Cameron told the House of Commons that the “full answer” to the problem of sufficient reliable ground troops “can’t be achieved until there is a new Syrian government that represents all the Syrian people — not just Sunni, Shia and Alawite, but Christian, Druze and others”.  How this incredible gift is supposed to materialise is anyone’s guess.  By the time I was nine I had long ceased believing in Santa.

He also told the House of Commons that he wants to have the vote next week but he won’t have one at all “if there’s a danger of losing it”. This is because of “the message” a defeat “would send our enemies”, who presumably would decide to attack us anyway even if we didn’t attack them just like France(?) and because they want us to attack them anyway.  Presumably that’s the logic, if that’s not to put it too strongly.

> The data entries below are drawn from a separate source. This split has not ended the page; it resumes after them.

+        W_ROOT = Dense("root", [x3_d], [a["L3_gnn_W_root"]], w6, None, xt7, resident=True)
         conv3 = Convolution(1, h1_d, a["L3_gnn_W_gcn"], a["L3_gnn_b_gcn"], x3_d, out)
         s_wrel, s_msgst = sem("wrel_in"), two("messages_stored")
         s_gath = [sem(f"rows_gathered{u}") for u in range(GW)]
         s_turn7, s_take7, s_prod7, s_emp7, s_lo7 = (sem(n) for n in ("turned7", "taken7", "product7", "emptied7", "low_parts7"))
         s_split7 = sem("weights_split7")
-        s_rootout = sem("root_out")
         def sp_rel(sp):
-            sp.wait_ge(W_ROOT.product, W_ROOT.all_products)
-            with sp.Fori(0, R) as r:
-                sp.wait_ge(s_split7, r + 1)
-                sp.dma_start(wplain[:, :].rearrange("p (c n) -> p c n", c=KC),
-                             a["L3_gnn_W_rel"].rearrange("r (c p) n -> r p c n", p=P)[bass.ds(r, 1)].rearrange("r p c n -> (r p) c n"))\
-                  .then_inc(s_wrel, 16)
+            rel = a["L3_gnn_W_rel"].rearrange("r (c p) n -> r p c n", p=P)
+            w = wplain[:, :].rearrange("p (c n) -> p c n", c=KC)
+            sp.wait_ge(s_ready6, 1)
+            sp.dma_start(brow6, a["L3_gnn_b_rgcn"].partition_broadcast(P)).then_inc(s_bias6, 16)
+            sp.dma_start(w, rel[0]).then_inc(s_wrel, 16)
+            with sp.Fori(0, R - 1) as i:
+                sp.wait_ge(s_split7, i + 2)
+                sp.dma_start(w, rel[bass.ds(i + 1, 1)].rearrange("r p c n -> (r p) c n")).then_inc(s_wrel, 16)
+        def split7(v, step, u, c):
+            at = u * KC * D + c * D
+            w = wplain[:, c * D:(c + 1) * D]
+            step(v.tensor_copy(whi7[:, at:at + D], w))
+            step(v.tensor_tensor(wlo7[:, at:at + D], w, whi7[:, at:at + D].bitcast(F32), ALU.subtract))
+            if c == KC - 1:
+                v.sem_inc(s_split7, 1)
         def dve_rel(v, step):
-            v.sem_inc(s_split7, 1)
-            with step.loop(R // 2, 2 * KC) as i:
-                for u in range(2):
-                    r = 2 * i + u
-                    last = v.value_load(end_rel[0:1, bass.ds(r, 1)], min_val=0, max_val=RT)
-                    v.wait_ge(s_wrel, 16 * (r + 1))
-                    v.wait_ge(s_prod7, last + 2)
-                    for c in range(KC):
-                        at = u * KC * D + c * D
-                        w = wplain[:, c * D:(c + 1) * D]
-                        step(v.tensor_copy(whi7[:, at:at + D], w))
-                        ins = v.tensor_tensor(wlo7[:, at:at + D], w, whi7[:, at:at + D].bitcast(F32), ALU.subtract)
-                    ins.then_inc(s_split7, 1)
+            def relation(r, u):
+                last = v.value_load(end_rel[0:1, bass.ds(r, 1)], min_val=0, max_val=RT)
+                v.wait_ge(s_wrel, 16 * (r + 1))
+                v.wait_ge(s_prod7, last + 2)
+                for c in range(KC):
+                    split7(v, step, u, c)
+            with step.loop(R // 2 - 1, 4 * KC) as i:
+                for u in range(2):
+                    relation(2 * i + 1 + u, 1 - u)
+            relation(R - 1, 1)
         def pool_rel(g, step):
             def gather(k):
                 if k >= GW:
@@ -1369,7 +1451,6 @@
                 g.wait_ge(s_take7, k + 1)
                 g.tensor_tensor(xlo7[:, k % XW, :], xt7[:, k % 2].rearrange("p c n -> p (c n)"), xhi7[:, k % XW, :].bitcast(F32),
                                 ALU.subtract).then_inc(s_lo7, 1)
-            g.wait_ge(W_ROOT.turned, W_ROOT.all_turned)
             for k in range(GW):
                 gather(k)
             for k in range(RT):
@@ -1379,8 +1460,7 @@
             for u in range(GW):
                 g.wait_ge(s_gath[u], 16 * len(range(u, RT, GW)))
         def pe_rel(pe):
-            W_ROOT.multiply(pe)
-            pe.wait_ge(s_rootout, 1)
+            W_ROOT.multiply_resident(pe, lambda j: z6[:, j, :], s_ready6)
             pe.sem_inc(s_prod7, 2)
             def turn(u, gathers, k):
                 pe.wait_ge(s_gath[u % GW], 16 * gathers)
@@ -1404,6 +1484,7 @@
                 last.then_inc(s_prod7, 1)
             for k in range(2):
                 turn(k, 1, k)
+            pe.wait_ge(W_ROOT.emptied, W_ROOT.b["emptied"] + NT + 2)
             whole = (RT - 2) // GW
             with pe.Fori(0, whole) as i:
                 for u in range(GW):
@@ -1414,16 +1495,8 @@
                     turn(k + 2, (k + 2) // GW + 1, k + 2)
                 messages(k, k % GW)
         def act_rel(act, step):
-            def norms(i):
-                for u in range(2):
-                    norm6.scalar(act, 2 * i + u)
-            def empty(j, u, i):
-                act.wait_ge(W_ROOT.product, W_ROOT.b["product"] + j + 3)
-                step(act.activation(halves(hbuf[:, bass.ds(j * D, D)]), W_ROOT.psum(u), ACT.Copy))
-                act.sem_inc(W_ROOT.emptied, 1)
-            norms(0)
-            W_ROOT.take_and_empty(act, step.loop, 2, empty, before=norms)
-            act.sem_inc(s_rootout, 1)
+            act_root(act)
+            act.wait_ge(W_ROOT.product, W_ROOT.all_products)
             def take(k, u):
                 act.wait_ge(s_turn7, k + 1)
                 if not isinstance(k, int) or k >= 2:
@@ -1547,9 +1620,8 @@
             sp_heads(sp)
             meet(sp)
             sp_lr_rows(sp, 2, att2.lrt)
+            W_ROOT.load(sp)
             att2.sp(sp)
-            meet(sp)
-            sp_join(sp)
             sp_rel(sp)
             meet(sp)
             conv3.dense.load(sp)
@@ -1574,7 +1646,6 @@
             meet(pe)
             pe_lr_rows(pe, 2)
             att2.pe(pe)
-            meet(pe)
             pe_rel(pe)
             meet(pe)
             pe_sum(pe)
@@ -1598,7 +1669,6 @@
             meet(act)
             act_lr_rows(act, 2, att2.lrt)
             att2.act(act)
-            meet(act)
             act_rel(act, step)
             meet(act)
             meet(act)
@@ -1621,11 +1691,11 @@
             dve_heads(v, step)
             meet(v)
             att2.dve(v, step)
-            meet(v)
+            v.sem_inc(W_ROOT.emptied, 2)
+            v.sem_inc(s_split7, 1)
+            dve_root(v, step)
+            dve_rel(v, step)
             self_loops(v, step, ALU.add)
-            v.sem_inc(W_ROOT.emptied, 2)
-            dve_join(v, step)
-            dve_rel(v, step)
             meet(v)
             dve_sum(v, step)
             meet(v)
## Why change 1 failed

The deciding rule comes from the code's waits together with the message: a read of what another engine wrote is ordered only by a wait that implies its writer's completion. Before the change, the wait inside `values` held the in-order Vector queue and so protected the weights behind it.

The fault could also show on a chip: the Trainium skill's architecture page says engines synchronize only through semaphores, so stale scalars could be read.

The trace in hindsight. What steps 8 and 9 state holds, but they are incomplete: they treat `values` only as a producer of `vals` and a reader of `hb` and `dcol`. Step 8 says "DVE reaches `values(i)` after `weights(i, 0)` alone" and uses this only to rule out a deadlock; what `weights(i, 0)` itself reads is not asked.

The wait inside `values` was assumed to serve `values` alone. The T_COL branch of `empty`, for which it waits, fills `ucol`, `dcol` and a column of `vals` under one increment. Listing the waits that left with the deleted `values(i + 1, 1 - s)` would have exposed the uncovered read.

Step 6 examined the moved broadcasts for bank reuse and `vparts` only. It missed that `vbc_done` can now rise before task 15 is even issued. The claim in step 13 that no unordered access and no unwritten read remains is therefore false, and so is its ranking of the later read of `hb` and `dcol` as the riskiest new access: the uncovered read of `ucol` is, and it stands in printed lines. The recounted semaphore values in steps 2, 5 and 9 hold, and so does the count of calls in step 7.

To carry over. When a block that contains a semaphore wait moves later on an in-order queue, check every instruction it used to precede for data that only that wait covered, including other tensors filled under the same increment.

On the question of the  legality of bombing Cameron appears to be saying that he has been asked to bomb Syria, just like Iraq, so that’s ok then.  Apparently once again, like my own adventure, he has had as much regard to the legality of his actions as I had when I was nine.  He also appears to be saying that it would be legal because it would be self-defence although it seems an awful long way to go to defend oneself.  I’m not sure I could have argued self-defence if I had waited for those boys to climb down from the trees.

Cameron obviously wants it to look like he has learnt the lessons of Iraq, which appears to mean he won’t dismantle the Syrian state when he wins, and presumably he has the agreement of 70,000 moderates for this entirely moderate strategy of leaving the apparatus of the ruthless Assad dictatorship in place so it can oversee the introduction of a democratic regime, just like in Britain.

I don’t actually think I have a parallel piece of idiocy for this in my own youthful experience.  I did on occasion come out with stupid answers in class but not one I can recall as divorced from the facts of the question as this.

I’m fully aware that my own juvenile adventure may seem to have absolutely no bearing on what is an infinitely more serious matter.  It’s just that if the arguments Cameron has for going to war are as facile and inane as these then the comparison is at least imperfectly valid.  A more perfect parallel would have involved me in something much more seriously misdirected and with much graver consequences.

Of course the potential deaths of countless people, for we can be certain the deaths of Syrians won’t be counted, is not a joke, except that saying something is a joke can have a much more mordant meaning.

The case put forward for bombing Syria is miserable and wretched. Only a fool could believe it.  It is cynical and malevolent, entirely befitting its proposer and supporters, and the idea that this is some sort of issue of ‘conscience’ is as devoid of conviction as the case for war itself.  Ridicule is of course not enough but sometimes it seems apposite when the arguments one faces appear so inappropriate and so grossly unequal to the issues at stake.